Il n'est pas évident que le retour si peu spontané de Nicolas Sarkozy dans la vie austère et revendicatrice de ses concitoyens suffise à reconquérir une opinion qui paraît désenchantée. Sortie d'un enchantement, d'une illusion d'autant plus vivement ressentis que, peut-être pour la première fois, beaucoup avaient cru à l'irruption du Nouveau dans l'espace public et la pratique présidentielle. Or on a du Vieux, sans l'élégance du conservatisme éclairé dans la démarche.

Cécilia avait raison
Hors de question, évidemment, d'énoncer des critiques vulgaires sur le physique du président de la République. Tout le monde ne peut pas être Dominique de Villepin, et l'esthétique n'a jamais garanti l'excellence.
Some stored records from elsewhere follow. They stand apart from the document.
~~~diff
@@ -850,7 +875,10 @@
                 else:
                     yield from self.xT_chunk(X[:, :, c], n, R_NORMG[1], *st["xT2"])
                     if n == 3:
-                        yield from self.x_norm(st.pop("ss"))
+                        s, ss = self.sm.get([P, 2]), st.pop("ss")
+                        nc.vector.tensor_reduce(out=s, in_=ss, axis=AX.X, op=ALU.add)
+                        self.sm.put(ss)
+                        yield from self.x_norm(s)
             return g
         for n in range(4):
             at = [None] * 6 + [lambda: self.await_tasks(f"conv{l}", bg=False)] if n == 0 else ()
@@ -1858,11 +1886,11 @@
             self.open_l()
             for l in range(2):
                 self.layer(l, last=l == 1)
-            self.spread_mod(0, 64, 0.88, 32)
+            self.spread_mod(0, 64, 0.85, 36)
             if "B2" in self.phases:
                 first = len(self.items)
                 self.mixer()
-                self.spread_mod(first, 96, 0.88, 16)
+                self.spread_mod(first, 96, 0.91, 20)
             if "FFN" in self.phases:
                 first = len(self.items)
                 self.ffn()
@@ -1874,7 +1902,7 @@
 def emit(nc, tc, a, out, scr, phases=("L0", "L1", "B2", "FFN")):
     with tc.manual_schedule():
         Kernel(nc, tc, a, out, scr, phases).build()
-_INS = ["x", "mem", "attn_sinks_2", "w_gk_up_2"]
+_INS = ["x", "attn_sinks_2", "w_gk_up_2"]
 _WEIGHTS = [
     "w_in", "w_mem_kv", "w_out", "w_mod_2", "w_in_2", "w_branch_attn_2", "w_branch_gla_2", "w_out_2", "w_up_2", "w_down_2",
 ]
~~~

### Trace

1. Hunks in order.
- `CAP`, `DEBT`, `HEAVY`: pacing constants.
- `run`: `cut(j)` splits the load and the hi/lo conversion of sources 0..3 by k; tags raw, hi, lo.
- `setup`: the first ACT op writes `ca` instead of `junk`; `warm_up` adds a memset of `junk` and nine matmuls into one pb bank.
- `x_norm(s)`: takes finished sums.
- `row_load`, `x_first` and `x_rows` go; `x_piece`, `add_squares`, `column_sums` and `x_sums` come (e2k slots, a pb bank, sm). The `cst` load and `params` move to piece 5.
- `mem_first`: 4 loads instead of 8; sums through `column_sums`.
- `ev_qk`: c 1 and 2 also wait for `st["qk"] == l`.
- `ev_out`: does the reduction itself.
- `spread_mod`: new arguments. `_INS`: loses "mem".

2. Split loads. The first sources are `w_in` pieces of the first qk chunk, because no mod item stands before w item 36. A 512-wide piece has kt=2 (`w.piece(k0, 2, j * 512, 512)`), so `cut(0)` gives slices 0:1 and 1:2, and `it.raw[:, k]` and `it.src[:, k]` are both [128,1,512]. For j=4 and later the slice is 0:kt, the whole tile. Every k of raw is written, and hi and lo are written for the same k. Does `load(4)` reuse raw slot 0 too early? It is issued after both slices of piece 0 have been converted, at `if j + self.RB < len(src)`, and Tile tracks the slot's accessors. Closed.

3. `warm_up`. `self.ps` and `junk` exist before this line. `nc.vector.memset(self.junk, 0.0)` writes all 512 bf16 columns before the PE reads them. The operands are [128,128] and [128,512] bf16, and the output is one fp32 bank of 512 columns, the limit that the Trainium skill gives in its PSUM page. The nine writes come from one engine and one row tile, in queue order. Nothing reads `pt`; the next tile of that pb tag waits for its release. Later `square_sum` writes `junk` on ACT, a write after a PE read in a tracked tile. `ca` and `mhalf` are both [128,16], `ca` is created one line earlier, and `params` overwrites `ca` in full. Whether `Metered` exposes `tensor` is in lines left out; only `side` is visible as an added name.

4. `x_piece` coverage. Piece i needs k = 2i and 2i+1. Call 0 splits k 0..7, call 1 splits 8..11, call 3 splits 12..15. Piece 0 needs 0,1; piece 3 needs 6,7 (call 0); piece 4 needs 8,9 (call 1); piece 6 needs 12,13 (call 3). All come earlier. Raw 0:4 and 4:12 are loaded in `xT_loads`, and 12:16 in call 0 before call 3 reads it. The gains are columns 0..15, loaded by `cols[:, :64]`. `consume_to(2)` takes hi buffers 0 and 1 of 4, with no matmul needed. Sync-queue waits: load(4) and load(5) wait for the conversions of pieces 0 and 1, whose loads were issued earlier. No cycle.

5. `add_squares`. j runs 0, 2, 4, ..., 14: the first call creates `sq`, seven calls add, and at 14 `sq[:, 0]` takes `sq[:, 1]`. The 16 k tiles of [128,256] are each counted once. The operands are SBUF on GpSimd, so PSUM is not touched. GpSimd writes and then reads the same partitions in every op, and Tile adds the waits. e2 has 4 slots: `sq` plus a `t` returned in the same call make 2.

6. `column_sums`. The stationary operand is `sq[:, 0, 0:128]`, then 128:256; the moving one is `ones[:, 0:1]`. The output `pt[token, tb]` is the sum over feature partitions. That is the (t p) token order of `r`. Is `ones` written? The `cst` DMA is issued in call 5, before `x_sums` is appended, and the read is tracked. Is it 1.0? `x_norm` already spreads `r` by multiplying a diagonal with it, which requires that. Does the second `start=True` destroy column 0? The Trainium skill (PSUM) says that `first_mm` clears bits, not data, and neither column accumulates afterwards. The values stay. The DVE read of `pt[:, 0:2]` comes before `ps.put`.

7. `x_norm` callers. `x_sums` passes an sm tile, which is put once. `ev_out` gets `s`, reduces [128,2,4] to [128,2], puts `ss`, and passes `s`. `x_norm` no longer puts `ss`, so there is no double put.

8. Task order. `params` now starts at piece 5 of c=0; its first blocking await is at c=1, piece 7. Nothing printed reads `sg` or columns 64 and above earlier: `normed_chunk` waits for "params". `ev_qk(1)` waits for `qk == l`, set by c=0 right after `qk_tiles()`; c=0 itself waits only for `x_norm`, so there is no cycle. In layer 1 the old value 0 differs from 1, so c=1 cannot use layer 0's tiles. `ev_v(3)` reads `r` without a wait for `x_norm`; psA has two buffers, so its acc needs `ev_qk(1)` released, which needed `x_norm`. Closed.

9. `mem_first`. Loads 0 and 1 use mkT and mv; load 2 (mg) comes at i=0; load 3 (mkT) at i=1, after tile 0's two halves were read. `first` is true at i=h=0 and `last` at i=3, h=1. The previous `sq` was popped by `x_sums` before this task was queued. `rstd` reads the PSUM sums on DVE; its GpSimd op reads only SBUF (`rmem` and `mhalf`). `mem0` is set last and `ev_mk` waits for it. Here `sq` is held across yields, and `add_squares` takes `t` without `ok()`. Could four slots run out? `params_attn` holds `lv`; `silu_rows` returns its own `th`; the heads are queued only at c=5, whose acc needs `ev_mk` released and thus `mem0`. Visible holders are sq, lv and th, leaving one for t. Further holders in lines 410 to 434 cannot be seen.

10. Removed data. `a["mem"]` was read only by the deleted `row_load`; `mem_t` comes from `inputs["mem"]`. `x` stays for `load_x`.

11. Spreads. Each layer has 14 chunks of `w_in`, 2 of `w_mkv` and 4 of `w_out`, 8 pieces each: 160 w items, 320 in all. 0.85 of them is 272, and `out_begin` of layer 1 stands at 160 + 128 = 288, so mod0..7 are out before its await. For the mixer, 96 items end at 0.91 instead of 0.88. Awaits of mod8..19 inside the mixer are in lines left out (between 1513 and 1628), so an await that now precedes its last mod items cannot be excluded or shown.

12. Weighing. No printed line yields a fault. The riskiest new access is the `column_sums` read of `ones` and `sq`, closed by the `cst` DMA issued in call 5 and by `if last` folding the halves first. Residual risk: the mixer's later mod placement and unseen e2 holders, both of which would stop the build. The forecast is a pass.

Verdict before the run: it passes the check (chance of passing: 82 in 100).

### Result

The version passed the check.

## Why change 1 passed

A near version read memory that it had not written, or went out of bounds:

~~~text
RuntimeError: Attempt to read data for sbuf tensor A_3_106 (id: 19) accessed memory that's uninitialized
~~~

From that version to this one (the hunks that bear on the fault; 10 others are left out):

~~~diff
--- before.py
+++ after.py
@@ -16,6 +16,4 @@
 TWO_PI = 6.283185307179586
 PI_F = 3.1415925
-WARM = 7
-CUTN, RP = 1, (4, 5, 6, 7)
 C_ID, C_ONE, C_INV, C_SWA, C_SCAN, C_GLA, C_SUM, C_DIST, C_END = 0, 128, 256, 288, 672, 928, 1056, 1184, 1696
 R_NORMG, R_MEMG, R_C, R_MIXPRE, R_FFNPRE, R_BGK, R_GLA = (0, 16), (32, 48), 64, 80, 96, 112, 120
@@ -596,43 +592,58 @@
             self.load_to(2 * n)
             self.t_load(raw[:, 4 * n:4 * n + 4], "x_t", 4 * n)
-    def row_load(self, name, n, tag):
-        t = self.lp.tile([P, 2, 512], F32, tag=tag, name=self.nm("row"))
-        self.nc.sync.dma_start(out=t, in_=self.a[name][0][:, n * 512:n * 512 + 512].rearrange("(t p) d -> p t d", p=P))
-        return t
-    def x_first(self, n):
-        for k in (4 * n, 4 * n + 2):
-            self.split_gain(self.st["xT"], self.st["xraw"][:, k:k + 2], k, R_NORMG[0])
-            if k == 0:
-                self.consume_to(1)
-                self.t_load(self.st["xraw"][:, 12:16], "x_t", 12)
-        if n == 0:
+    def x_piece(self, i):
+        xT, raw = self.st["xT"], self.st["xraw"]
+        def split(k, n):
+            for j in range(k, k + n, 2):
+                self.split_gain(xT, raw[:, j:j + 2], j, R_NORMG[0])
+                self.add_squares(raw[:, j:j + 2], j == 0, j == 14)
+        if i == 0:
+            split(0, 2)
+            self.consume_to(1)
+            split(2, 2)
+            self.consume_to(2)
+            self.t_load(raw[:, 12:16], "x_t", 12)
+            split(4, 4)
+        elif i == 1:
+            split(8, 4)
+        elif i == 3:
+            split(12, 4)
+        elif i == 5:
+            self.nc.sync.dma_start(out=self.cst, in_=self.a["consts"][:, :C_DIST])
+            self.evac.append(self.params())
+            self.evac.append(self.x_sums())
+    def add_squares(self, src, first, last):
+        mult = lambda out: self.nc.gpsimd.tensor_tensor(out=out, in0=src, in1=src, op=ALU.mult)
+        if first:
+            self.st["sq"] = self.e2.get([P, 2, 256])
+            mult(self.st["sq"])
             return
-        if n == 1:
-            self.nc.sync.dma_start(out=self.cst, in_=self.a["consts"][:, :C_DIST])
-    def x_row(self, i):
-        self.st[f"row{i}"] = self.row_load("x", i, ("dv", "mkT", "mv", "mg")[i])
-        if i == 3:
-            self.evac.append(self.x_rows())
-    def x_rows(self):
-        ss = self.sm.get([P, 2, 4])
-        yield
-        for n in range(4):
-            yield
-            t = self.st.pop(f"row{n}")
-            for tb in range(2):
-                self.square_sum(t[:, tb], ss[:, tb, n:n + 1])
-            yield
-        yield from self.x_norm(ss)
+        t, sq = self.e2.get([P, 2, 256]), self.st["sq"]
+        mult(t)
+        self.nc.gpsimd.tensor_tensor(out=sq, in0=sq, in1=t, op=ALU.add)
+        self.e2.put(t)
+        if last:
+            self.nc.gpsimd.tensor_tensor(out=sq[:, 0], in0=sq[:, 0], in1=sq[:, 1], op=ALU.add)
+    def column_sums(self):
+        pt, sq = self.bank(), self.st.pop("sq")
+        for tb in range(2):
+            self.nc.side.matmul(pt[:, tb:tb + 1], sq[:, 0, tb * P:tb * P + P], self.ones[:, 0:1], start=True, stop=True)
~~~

Il y a tout de même une certaine manière de présenter ce que l'on est, une façon d'accommoder ce que la nature a fait de nous qui peuvent nous conduire vers l'allure, quelle que soit notre apparence, ou vers la vulgarité, quelle que soit la bimbeloterie dont on se couvre.
Regardons une seconde, dans la double page que Paris Match consacre aux invités de Carla Bruni pour l'anniversaire du président, la photo de celui-ci en jean et lunettes noires. Il veut «faire décontracté», mais Cécilia a eu raison de souligner qu'il «ne fait pas président». Quelque chose en lui et sur lui vient sans cesse nous rappeler que la fonction ne le rehausse pas, parce qu'il refuse d'habiter la fonction. Et parce qu'il est obligé d'emprunter des chemins dérivés et peu dignes pour se -et nous- donner l'illusion d'une rupture. Quand, tout simplement, le beau et respectable classicisme lui est interdit.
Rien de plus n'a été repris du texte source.